Use the nnet package to analyze the iris data set. Use 80% of the 150 samples as the training data and the rest for validation. Discuss the results.
data("iris")
irisdf<-iris
set.seed(759)
index<-createDataPartition(irisdf$Species,p=0.8,list = FALSE)
train<-irisdf[index,]
test<-irisdf[-index,]
nnetModel<-nnet(Species~.,data=train,size=2, decay=1.0e-5, maxit=50)
## # weights: 19
## initial value 141.261847
## iter 10 value 123.880211
## iter 20 value 55.409326
## iter 30 value 52.800760
## iter 40 value 52.682027
## iter 50 value 36.924167
## final value 36.924167
## stopped after 50 iterations
nnetModel
## a 4-2-3 network with 19 weights
## inputs: Sepal.Length Sepal.Width Petal.Length Petal.Width
## output(s): Species
## options were - softmax modelling decay=1e-05
nnetpred<-predict(nnetModel,newdata =test,type="class")
nnetpred<-as.factor(nnetpred)
result<-confusionMatrix(test$Species,nnetpred)
result
## Confusion Matrix and Statistics
##
## Reference
## Prediction setosa versicolor virginica
## setosa 10 0 0
## versicolor 0 9 1
## virginica 0 1 9
##
## Overall Statistics
##
## Accuracy : 0.9333
## 95% CI : (0.7793, 0.9918)
## No Information Rate : 0.3333
## P-Value [Acc > NIR] : 8.747e-12
##
## Kappa : 0.9
##
## Mcnemar's Test P-Value : NA
##
## Statistics by Class:
##
## Class: setosa Class: versicolor Class: virginica
## Sensitivity 1.0000 0.9000 0.9000
## Specificity 1.0000 0.9500 0.9500
## Pos Pred Value 1.0000 0.9000 0.9000
## Neg Pred Value 1.0000 0.9500 0.9500
## Prevalence 0.3333 0.3333 0.3333
## Detection Rate 0.3333 0.3000 0.3000
## Detection Prevalence 0.3333 0.3333 0.3333
## Balanced Accuracy 1.0000 0.9250 0.9250
When apply the neural network model with the test data, the accuracy rate is 93.33%. We only have two cases were misclassified.

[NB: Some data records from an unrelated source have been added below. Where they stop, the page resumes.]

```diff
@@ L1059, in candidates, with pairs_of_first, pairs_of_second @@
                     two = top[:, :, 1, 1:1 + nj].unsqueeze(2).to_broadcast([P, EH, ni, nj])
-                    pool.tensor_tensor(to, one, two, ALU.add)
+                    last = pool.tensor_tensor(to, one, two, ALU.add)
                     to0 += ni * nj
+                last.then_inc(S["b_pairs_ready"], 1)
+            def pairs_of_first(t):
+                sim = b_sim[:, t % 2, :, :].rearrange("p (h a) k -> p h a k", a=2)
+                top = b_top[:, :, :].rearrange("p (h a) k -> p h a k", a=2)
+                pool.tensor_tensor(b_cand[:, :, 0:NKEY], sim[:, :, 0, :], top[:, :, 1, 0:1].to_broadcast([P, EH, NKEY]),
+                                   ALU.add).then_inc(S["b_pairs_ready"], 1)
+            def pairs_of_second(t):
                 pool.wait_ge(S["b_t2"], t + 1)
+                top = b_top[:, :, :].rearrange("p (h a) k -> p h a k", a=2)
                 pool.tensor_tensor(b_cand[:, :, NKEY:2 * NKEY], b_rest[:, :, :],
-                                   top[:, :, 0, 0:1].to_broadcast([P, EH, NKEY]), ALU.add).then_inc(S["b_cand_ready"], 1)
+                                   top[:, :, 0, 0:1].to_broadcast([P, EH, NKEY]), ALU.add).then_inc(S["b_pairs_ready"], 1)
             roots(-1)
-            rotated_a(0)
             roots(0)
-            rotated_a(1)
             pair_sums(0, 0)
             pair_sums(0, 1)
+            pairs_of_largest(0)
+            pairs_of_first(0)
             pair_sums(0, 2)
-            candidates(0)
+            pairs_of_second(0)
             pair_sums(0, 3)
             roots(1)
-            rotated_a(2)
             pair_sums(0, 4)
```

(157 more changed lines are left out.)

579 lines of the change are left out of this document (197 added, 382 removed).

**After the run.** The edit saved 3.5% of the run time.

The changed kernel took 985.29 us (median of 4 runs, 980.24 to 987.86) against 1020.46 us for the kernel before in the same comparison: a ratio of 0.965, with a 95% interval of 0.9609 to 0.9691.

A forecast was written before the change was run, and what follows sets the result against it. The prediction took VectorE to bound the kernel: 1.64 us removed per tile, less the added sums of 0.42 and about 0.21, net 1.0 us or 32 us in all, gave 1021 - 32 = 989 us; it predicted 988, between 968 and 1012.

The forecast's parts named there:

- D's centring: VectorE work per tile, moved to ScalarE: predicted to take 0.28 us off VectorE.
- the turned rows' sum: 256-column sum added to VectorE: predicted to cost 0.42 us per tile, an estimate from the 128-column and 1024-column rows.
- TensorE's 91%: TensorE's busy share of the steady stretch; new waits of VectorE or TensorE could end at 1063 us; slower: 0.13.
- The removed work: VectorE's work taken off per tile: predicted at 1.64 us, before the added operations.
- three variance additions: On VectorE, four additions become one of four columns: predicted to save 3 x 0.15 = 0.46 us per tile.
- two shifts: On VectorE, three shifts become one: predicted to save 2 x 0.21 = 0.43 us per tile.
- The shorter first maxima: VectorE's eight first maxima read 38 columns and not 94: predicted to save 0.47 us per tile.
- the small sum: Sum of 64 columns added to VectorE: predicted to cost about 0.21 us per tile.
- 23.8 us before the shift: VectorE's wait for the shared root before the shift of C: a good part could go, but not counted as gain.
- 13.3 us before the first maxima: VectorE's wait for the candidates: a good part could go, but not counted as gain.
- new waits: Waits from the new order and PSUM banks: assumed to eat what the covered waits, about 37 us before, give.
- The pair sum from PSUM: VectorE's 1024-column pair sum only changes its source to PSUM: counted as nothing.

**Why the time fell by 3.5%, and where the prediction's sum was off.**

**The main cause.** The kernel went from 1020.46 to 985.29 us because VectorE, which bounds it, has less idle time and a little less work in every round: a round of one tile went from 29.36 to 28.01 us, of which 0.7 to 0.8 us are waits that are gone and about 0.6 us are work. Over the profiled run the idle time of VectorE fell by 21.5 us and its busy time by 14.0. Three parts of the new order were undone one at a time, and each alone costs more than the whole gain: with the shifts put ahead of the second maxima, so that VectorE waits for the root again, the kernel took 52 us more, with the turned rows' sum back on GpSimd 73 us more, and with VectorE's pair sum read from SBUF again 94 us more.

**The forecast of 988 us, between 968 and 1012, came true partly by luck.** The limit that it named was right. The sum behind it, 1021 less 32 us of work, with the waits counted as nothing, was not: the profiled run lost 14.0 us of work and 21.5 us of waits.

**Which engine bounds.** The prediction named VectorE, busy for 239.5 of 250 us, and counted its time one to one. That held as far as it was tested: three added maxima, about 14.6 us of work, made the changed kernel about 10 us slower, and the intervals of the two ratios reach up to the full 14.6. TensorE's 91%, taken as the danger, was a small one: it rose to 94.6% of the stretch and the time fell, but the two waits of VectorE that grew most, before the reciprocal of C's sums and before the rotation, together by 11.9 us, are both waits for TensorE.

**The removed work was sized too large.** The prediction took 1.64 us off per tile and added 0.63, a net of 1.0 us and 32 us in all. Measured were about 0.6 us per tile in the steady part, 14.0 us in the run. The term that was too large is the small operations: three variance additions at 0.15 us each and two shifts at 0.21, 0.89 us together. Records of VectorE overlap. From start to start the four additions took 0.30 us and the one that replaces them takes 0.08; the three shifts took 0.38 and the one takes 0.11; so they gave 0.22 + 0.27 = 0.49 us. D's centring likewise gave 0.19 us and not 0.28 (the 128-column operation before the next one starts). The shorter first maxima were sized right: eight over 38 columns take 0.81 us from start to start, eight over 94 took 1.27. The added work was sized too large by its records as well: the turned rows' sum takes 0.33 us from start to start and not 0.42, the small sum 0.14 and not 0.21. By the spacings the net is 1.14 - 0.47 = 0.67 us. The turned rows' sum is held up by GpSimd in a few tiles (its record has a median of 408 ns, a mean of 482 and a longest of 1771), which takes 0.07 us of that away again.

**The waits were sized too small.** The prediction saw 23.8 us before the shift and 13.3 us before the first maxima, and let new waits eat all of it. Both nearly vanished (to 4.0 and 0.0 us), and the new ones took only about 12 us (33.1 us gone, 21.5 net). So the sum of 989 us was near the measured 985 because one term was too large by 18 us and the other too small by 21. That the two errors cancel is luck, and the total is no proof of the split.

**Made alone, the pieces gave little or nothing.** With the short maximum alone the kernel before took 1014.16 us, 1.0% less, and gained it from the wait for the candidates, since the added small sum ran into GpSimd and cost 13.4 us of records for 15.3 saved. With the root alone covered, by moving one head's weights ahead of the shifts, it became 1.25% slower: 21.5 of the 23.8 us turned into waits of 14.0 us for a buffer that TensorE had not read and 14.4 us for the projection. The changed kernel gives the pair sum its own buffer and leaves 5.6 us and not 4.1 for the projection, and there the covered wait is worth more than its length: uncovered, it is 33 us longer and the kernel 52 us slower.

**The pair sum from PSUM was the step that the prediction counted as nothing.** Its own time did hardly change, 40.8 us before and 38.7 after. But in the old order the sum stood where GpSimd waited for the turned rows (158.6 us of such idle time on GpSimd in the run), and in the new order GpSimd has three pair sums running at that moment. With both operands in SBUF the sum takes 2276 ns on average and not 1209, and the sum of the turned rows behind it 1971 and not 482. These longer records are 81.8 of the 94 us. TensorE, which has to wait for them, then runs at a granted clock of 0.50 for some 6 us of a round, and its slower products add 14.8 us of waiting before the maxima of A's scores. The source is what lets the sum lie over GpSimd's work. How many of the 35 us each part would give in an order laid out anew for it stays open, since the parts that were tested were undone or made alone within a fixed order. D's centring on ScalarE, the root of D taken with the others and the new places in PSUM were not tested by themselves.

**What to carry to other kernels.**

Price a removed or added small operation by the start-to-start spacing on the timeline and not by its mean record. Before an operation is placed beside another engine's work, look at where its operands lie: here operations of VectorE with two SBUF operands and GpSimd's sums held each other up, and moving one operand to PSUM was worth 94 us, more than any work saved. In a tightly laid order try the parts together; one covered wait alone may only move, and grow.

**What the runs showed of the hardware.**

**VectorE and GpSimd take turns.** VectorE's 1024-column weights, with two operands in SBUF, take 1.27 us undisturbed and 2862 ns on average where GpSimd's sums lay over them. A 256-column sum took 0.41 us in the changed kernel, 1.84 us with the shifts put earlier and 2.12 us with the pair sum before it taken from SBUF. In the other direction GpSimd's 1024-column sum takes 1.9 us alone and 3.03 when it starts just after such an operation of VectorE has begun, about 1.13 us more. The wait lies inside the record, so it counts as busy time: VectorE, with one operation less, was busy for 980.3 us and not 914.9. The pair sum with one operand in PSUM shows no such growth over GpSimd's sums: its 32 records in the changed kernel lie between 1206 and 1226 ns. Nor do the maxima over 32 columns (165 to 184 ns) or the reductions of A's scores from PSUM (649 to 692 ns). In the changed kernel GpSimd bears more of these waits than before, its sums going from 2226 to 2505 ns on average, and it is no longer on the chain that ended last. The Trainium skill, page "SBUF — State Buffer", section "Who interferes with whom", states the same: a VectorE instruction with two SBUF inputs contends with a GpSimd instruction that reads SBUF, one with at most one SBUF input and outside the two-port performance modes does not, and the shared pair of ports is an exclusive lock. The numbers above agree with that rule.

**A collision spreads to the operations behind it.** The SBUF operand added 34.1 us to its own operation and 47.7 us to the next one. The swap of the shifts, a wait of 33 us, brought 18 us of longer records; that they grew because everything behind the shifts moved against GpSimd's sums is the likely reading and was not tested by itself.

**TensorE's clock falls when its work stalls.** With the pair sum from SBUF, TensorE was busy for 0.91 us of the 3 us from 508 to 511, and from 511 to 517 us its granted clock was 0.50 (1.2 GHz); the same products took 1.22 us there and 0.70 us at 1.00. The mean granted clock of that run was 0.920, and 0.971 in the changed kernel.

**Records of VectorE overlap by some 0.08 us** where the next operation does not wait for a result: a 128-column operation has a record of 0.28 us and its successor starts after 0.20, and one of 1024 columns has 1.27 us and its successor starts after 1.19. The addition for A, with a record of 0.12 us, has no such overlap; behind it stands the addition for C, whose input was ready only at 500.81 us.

As a mini project, install the keras package and learn how to use it. Then, carry out various tasks that may be useful to your project and studies.
data(iris)
iris2<-iris
iris2[,5] <- as.numeric(iris2[,5]) -1
iris2 <- as.matrix(iris2)
dimnames(iris2) <- NULL
#split the data into training and test data set
index <- sample(2, nrow(iris), replace=TRUE, prob=c(0.8, 0.2))
train_x <- iris2[index==1, 1:4]
train_y <- iris2[index==1, 5]
test_x <- iris[index==2, 1:4]
test_y <- iris2[index==2, 5]
# One hot encode
train_y <- to_categorical(train_y)
## Loaded Tensorflow version 2.7.0
test_y <- to_categorical(test_y)
model <- keras_model_sequential()
# Add layers
model<-model %>%
layer_dense(units = 10, activation = 'relu', input_shape = ncol(train_x)) %>%
layer_dropout(0.2) %>%
layer_dense(units = 10, activation = "relu") %>%
layer_dropout(0.2) %>%
layer_dense(units = 3, activation = 'softmax')
model<-model %>% compile(
loss = 'categorical_crossentropy',
optimizer = 'adam',
metrics = 'accuracy'
)
model
## Model
## Model: "sequential"
## ________________________________________________________________________________
## Layer (type) Output Shape Param #
## ================================================================================
## dense_2 (Dense) (None, 10) 50
##
## dropout_1 (Dropout) (None, 10) 0
##
## dense_1 (Dense) (None, 10) 110
##
## dropout (Dropout) (None, 10) 0
##
## dense (Dense) (None, 3) 33
##
## ================================================================================
## Total params: 193
## Trainable params: 193
## Non-trainable params: 0
## ________________________________________________________________________________
history <- model %>% fit(
x = train_x,
y = train_y,
epochs = 200,
batch_size = 5,
validation_split = 0.3
)
# Plot the history
plot(history)
## `geom_smooth()` using formula 'y ~ x'
keras package is a package for deep learning. From the graph, we can see the accuracy can be around 90% when epoch reach 60 and there are not many change after that.